Intracellular damage in a muscular dystrophy
11 January 2018
A new publication from the laboratory of Bristol Biochemistry's Andrea Brancaccio was published in Human Mutation and chosen as the cover image.
Dystroglycan (DG) is a cell adhesion complex composed by two subunits, the highly glycosylated 𝛼-DG and the transmembrane 𝛽-DG which is particularly important for skeletal muscle stability. In skeletal muscle, DG is involved in dystroglycanopathies, a group of heterogeneous muscular dystrophies characterized by a reduced glycosylation of 𝛼-DG. The genes mutated in secondary dystroglycanopathies are involved in the synthesis of O-mannosylglycans and in the O-mannosylation pathway of 𝛼-DG while mutations in the DG gene (DAG1), causing primary dystroglycanopathies, destabilize the 𝛼-DG core protein influencing its binding to modifying enzymes.
A homozygous mutation (p.Cys699Phe) hitting the 𝛽-DG ectodomain has been identified in a patient affected by muscle-eye-brain disease with multicystic leucodystrophy, suggesting that other mechanisms than hypoglycosylation of 𝛼-DG could be implicated in dystroglycanopathies.
We have characterized the DG murine mutant counterpart (Cys697Phe) by transfection in cellular systems and high-resolution microscopy (see the cover image). We observed that the mutation alters the DG processing leading to retention of its uncleaved precursor in the endoplasmic reticulum. Accordingly, small-angle X-ray scattering data, corroborated by biochemical and biophysical experiments, revealed that the mutation provokes an alteration in the 𝛽-DG ectodomain overall folding, resulting in disulfide-associated oligomerization. Our data provide the first evidence of a novel intracellular mechanism, featuring an anomalous endoplasmic reticulum retention, underlying dystroglycanopathy.
Giulia Signorino, Sonia Covaceuszach, Manuela Bozzi, Wolfgang Hübner, Viola Mönkemöller, Petr V. Konarev, Alberto Cassetta, Andrea Brancaccio, Francesca Sciandra 'A dystroglycan mutation (p.Cys667Phe) associated to muscle-eye-brain disease with multicystic leucodystrophy results in ER-retention of the mutant protein, Human Mutation Pages 266–280. DOI: 10.1002/humu.23370.

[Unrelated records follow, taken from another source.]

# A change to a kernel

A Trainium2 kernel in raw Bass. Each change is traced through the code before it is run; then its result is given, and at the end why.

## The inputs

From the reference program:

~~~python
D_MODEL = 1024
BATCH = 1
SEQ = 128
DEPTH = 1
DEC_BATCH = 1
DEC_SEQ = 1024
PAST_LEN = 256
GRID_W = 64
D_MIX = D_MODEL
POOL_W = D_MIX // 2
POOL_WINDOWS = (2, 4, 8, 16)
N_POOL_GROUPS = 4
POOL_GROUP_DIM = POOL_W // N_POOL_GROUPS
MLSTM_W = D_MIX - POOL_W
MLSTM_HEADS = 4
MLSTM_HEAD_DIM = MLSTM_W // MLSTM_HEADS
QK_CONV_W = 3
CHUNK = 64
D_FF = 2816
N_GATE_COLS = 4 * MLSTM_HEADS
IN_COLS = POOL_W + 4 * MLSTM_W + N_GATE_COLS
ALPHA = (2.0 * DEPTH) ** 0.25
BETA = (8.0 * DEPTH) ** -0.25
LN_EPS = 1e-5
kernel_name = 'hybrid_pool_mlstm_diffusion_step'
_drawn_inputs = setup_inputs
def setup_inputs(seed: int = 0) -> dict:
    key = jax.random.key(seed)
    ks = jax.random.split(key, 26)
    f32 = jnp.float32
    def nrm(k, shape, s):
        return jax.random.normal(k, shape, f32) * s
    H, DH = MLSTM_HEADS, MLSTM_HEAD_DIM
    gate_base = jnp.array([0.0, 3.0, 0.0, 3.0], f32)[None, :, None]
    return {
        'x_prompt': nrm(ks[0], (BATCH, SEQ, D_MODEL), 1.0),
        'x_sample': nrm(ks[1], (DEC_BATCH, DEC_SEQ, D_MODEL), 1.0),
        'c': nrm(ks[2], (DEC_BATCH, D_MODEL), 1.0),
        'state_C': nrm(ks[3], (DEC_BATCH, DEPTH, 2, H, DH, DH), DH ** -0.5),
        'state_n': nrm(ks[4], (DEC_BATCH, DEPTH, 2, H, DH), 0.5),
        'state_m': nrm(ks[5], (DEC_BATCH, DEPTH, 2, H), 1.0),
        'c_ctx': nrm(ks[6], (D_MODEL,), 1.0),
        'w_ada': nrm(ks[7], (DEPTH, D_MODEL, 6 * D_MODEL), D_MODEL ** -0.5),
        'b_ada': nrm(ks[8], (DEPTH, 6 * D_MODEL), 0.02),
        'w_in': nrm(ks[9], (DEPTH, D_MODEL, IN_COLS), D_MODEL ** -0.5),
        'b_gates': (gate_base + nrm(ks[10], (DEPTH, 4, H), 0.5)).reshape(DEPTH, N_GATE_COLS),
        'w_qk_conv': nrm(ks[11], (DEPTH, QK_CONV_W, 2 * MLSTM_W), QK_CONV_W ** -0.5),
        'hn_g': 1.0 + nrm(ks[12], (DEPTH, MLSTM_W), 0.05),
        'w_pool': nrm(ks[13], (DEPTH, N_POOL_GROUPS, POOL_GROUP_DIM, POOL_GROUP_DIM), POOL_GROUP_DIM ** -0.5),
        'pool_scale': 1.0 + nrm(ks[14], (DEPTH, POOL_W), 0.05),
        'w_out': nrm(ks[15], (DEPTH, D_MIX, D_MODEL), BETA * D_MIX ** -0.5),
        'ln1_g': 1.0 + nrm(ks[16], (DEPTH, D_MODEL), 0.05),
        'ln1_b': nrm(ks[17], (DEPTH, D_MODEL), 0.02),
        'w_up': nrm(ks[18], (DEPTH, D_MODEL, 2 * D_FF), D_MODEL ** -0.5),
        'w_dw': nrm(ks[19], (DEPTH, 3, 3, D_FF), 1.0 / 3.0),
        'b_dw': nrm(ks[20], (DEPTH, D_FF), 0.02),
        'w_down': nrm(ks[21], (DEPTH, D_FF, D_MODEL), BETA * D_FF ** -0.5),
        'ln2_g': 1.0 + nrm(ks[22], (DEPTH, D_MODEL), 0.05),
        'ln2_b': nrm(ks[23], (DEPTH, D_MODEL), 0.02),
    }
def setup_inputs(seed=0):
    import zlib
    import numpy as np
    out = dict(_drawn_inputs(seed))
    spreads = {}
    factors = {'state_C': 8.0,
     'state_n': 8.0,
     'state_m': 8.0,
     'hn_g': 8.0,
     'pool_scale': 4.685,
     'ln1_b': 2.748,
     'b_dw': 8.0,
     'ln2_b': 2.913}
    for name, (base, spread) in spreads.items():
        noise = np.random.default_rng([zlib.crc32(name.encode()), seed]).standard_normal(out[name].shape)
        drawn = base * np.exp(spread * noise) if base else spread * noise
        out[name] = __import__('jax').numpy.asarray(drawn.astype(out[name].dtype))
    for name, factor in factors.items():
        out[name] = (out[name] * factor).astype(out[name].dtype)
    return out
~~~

A mutation in the adhesion molecule Dystroglycan associated to muscle-eye-brain disease with multicystic leucodystrophy results in the retention of the mutant protein within the endoplasmic reticulum (ER) of U2OS (human bone osteosarcoma) cells. The green fluorescently labelled mutant protein is imaged here by super-resolution structured illumination microscopy. The mutation results in a functionally defective and mostly internal accumulation of the protein rather than an exclusive localization at the surface of cells. The red label depicts the internal ER compartment and mitochondria of cells.